The disadvantage is that we need to code the extraction of that dates from the files collection, but it should not be difficult.

Assuming that we have the existent articles organized following 004, we can create a function that reads the files attribute from the on_files event and deduces the date of the last change of the last newsletter article for each feed.

Parse the commit messages

We can:

After reviewing the existent libraries, I've found that python-semantic-release exposes the parsed data in a friendlier way. The only drawback is that it uses NamedTuples for the objects that hold the parsed data, so if we want to change one, we need to create a new one from the old.

Using an existent library, if it's well maintained, is always better than writing your own.

Extract file context from the MkDocs nav

For each file that contains changes, we need to deduce the relative position in the nav against the rest of articles. This is necessary so we're able to group changes together by category, subcategory and file later in the newsletter creation.

We can use the Deepdiff to locate the file in the nav tree, and then extract the context information from the path.

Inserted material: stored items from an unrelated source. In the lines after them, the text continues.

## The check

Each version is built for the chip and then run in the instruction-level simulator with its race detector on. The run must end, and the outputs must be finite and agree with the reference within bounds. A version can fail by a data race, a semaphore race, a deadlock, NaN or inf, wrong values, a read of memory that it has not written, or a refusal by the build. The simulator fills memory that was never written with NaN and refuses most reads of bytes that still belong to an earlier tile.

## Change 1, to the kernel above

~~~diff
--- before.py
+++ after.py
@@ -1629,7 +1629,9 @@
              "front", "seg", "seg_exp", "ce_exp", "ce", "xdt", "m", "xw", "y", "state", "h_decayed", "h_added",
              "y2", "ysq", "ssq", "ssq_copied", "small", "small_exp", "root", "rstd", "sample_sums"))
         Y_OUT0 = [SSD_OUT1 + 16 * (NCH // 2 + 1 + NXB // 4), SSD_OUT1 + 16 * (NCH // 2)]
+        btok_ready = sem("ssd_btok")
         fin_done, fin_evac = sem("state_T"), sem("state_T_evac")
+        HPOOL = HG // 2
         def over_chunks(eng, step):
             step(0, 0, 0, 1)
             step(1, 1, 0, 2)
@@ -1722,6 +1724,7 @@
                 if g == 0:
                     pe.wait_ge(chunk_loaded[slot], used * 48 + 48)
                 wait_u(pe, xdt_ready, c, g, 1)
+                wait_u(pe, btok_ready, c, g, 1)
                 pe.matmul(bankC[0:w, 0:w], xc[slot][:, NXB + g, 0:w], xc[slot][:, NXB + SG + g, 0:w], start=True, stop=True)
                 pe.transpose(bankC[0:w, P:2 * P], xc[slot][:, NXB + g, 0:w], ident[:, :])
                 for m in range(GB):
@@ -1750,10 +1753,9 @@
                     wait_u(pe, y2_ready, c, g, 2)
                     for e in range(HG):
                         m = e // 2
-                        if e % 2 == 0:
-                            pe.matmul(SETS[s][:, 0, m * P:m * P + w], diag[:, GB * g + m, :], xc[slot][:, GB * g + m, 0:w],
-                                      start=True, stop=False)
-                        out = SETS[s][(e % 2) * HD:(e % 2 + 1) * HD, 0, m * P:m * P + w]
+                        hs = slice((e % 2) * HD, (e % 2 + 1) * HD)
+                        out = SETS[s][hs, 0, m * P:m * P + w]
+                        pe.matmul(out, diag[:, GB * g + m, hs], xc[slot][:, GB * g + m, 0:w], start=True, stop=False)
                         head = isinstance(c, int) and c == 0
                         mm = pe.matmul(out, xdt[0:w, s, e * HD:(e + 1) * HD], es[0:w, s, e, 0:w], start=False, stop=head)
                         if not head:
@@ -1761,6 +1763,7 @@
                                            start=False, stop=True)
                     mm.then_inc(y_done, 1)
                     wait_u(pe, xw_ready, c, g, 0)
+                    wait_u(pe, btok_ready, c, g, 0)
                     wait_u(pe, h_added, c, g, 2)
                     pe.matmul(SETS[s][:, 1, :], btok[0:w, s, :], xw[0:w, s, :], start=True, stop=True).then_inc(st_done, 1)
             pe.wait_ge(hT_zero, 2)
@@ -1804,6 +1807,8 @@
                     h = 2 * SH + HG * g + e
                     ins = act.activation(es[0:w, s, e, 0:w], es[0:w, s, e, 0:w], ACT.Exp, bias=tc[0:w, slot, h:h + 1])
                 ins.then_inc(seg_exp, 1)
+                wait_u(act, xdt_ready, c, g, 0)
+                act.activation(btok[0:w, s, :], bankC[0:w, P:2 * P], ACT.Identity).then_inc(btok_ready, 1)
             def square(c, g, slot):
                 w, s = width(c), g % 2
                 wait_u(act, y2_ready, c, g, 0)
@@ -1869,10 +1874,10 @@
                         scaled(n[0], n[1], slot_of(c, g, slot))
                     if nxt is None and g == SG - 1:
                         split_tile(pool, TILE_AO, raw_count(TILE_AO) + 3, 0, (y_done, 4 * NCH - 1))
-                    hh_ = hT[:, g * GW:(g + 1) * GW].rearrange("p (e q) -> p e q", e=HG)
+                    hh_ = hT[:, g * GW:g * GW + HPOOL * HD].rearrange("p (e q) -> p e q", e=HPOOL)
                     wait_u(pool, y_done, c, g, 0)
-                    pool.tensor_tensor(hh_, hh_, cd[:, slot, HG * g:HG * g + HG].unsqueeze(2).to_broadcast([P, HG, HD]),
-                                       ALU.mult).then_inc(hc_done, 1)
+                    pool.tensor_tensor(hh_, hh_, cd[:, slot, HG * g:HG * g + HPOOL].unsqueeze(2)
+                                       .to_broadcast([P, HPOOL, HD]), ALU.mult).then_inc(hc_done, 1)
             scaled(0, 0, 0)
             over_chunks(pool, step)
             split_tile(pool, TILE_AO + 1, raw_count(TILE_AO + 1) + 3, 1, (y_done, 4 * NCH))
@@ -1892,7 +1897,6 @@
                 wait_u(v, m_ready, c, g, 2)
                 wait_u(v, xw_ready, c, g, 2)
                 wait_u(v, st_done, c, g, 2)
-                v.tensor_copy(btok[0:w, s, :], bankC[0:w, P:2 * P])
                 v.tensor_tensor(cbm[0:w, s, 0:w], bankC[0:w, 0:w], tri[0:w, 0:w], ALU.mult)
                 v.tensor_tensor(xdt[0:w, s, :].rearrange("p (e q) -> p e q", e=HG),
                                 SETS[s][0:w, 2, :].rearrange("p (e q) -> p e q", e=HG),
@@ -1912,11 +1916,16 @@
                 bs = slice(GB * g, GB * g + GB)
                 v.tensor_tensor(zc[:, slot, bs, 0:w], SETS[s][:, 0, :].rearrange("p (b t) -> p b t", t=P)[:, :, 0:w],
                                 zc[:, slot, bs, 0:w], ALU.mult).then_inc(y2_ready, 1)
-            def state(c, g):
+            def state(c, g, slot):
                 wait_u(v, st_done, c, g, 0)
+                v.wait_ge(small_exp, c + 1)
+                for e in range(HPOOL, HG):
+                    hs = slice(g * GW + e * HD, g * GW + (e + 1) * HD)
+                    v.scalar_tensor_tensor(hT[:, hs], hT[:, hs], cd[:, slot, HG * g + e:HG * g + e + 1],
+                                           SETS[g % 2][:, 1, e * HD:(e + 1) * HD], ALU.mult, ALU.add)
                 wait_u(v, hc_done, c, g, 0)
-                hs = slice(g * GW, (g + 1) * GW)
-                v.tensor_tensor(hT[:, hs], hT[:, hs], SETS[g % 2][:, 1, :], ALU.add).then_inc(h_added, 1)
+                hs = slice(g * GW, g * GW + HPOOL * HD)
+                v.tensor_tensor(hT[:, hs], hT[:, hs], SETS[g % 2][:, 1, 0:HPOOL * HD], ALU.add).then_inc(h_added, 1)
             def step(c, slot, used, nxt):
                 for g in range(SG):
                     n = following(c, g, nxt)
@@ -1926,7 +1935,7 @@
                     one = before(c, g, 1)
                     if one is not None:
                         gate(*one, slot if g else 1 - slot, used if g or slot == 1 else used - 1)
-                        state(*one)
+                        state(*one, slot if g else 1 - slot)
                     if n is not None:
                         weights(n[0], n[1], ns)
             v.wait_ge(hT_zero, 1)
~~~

Get the changes that need to be added to the newsletter articles

For a change to be added to each feed it needs to:

  • year: Be made before the first day of the year and after the last published change in the year feed.
  • month: Be made before the first day of the month and after the last published change in the month feed.
  • week: Be made before the last Monday and after the last published change in the week feed.
  • day: Be made before today and after the last published change in the day feed.

Decision

We will:

  • Run this phase in the on_files MkDocs event to be able to have the list of articles to process.
  • Deduce the last published date from existent articles as it's the cleanest solution in terms of repository pollution.
  • Extract the last published dates before we parse the commit messages.
  • Process only the commits that are posterior to those dates.
  • Use python-semantic-release library to parse the commit messages.
  • Extract file context from the MkDocs nav
  • Get the changes that need to be added to the newsletter articles with the different feeds.

Consequences

We don't have to write the parsing logic, it's maintained by the community and it needs few changes to fulfill our needs.

Advantages:

  • We'll know between builds which changes have been already published.
  • We'll reduce the amount of commits that we parse, thus making the process more efficient.
  • We wont overwrite manual user changes in the published articles.

Disadvantages:

  • We need to code and maintain the extraction of last published date from the list of repository files.